On a more specific level, there are a plurality of alternative spring-tapping notches at different locations on the outer surface of the key. This affords a choice of different levels of spring return force, depending on whether a notch is chosen which is closer to or further away from the anchoring location.

Another feature of the invention involves forming the fulcrum means as an upstanding member and the anchoring means as an aperture in the fulcrum means. This aperture then receives the inner end of the spring arm. This feature further facilitates assembly or replacement of the return spring mechanism, since it is only necessary to insert the inner ends of the spring arm into the anchoring aperture and engage the outer end with the trapping means which is visible atop the key. In the most specific form of the invention, this simply involves deforming the spring until the bight snaps into the chosen notch. Nor are any special tools required for this operation.

FIG. 1 is a perspective view of a portion of an electronic organ or synthesizer keyboard including one white (natural) key mechanism and one black (sharp/flat) key mechanism, both of which incorporate this invention.

FIG. 2 is a perspective view of a key return spring in accordance with this invention.

FIG. 3 is a side elevational view of a portion of one of the key mechanisms of FIG. 1, with the return spring thereof in position to be assembled therewith.

FIG. 4 is a side elevational view of the same portion of the same key mechanism as in FIG. 3, but with the return spring fully assembled therewith.

FIG. 5 is a front elevational view of the fulcrum channel member of the keyboard of FIG. 1.

The present invention is an improvement in the type of keyboard disclosed in the above mentioned U.S. patent, which is hereby incorporated by reference. The keyboard to be described herein is identical to that of the earlier patent in all respects except as to the novel return spring mechanism of this invention. Therefore, as to certain non-essential background details of keyboard construction, it will be sufficient simply to refer to the earlier patent.

The keyboard seen in FIG. 1 is mounted upon a frame member 12. A channel member 14 serves as a fulcrum for pivotally mounting a plurality of keys in a piano-style keyboard. Only two of these keys (a white key 16 for sounding a natural note, and a black key 18 for sounding a sharp or flat note) are shown, the others being omitted for clarity of illustration.

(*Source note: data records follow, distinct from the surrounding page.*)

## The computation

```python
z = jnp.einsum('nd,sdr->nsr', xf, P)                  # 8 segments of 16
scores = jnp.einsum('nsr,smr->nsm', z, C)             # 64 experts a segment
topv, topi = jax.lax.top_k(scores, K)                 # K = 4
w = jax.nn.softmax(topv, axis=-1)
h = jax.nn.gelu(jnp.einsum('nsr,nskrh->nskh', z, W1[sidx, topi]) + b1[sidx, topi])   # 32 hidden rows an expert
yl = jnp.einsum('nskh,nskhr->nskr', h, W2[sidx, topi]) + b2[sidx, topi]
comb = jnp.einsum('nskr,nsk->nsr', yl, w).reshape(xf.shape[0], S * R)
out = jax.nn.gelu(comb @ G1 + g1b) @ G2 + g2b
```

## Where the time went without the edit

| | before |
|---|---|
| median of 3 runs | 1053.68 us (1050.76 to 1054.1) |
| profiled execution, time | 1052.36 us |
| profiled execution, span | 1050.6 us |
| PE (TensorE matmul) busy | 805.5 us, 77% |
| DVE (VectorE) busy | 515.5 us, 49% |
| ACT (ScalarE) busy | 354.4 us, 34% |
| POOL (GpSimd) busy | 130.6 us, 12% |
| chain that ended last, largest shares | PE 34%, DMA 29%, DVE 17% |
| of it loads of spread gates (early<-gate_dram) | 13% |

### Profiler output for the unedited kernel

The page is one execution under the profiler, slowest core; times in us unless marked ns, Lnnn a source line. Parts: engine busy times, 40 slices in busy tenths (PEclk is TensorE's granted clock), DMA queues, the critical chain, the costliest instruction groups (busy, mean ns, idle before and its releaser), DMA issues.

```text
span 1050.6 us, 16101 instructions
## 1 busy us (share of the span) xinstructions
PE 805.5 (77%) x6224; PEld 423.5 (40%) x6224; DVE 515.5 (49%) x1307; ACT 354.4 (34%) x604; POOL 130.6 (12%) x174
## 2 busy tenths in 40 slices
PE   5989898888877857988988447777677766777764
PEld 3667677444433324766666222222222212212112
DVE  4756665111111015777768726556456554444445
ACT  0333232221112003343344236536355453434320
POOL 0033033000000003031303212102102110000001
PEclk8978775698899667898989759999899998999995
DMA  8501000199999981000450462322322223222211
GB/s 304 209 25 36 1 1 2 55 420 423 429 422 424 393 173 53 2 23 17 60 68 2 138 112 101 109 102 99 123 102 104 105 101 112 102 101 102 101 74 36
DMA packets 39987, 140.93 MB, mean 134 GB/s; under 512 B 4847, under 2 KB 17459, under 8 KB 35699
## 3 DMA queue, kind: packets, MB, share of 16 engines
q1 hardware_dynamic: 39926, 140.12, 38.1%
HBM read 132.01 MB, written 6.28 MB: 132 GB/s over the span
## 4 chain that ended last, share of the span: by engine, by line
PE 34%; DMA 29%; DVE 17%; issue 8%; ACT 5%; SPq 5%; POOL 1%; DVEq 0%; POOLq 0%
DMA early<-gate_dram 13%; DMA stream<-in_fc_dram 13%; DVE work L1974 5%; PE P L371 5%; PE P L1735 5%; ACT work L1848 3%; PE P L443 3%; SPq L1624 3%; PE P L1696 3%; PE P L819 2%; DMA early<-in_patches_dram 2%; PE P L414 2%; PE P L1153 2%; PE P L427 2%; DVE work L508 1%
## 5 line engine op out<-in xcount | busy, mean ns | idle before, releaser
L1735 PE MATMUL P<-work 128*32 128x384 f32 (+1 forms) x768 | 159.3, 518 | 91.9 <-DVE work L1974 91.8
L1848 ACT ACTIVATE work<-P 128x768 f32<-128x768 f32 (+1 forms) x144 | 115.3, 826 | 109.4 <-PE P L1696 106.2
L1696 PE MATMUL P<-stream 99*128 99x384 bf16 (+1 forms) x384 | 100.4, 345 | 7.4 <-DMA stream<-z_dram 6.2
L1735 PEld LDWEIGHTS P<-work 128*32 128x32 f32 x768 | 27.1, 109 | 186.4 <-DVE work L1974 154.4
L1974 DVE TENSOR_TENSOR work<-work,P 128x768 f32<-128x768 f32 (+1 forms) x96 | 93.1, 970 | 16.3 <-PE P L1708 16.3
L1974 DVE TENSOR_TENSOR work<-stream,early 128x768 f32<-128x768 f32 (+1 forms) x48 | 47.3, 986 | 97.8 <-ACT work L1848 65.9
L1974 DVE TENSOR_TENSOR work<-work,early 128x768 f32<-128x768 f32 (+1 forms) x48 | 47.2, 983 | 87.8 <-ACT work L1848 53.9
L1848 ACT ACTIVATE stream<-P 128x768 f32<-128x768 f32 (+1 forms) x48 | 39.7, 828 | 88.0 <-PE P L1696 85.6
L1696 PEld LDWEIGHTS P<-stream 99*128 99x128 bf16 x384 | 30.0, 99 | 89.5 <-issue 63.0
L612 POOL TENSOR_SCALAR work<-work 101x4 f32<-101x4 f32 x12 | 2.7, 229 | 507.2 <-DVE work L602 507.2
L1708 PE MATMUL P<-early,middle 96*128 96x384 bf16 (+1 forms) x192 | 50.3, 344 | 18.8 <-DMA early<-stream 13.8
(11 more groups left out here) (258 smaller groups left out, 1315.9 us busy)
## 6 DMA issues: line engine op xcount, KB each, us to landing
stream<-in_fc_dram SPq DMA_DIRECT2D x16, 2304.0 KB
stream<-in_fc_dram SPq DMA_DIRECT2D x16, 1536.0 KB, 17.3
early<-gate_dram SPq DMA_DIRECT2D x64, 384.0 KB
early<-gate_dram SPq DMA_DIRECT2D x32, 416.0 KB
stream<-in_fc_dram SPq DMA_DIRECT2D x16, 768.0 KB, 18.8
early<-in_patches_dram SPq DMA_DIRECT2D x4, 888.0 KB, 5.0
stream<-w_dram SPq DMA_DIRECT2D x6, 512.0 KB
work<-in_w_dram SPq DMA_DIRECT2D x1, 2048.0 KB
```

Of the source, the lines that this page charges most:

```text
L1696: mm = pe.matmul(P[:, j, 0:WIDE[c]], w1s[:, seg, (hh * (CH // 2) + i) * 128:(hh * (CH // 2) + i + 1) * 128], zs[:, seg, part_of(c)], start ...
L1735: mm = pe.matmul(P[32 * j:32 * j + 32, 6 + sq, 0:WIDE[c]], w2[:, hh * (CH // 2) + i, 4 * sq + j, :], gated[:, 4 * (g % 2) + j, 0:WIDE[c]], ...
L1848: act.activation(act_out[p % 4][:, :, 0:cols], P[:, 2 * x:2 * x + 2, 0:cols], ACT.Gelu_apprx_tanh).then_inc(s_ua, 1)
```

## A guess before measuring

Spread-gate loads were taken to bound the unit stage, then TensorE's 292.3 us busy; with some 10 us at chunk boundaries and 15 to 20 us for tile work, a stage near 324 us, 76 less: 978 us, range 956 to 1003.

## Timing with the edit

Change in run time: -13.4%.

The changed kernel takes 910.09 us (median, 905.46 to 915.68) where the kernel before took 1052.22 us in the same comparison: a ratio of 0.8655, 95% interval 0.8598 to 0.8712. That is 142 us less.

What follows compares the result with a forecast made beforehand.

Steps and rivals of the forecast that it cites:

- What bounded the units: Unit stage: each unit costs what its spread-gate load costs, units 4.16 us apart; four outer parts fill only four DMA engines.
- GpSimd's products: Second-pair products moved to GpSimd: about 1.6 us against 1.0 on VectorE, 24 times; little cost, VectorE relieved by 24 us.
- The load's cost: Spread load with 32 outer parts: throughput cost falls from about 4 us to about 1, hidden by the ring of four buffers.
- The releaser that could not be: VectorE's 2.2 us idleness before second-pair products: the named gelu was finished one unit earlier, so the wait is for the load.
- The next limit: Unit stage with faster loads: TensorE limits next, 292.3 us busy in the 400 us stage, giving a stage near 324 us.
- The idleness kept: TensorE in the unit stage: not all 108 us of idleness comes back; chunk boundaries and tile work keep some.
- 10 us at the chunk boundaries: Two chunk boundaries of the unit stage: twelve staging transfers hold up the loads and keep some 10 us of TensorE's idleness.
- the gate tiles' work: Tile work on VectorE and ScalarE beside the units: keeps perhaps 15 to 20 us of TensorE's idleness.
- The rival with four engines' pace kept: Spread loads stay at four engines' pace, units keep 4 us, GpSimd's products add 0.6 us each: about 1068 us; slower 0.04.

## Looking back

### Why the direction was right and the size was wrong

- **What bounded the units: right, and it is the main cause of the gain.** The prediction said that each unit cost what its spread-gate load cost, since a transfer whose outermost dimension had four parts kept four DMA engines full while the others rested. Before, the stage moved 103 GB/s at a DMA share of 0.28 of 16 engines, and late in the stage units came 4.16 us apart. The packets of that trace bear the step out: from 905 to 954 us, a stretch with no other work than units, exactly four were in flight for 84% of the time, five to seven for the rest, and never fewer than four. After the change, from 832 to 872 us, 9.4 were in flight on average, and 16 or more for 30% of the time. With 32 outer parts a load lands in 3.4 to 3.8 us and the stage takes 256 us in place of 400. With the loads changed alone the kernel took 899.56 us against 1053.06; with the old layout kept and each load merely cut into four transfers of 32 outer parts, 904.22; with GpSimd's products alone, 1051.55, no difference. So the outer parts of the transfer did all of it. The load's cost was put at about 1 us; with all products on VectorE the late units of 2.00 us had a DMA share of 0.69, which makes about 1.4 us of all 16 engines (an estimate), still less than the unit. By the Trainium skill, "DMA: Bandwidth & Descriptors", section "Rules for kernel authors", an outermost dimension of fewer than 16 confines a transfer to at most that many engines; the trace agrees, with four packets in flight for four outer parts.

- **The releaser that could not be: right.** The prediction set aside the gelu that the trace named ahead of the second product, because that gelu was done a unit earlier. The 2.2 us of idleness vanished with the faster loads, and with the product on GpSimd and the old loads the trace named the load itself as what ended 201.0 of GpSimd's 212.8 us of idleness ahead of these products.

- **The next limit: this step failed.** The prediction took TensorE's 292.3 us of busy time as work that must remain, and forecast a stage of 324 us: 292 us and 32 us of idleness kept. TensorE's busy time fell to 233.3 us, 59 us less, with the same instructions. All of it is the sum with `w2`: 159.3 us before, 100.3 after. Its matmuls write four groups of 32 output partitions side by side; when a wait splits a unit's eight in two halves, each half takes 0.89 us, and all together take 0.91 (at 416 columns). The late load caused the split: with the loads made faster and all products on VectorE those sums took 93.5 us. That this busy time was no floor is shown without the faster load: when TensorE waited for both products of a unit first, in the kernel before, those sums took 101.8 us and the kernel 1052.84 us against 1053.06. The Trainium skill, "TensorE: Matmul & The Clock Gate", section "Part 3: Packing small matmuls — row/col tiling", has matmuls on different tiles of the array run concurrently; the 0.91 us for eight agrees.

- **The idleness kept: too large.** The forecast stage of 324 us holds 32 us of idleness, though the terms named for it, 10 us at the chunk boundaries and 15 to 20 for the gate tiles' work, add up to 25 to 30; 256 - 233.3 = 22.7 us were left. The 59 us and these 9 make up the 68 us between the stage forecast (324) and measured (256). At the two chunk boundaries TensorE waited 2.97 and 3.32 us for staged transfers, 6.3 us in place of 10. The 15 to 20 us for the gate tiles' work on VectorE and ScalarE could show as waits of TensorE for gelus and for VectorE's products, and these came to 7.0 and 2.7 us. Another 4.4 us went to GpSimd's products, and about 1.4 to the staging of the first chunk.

The white keys are somewhat longer than the black keys, as is conventional.

The channel member 14 is U-shaped, and includes a base 20 and front and rear upstanding walls 22 and 24. The base 20 is secured to the frame member 12 by fasteners 26. The front wall 22 is formed with pairs of upstanding tabs 22A, B, C etc., which serve as fulcrums about which respective white keys (e.g.--key 16) pivot back and forth when the keyboard is used. Similarly the back wall 24 is formed with pairs of fulcrum tabs 24A, B. C etc. which serve the same purpose for the black keys (e.g. key 18). Each fulcrum tab fits upwardly into a groove formed between pairs of lands 28 (FIG. 3) formed on both sides of each key 16 and 18. Panels 30 overlap the fulcrum tabs on each side of each key to restrain the keys against lateral movement relative to the fulcrum tabs. Each key pivots between a depressed limit position and a released limit position, both of which may be established by any one of the means which are conventional in the keyboard art.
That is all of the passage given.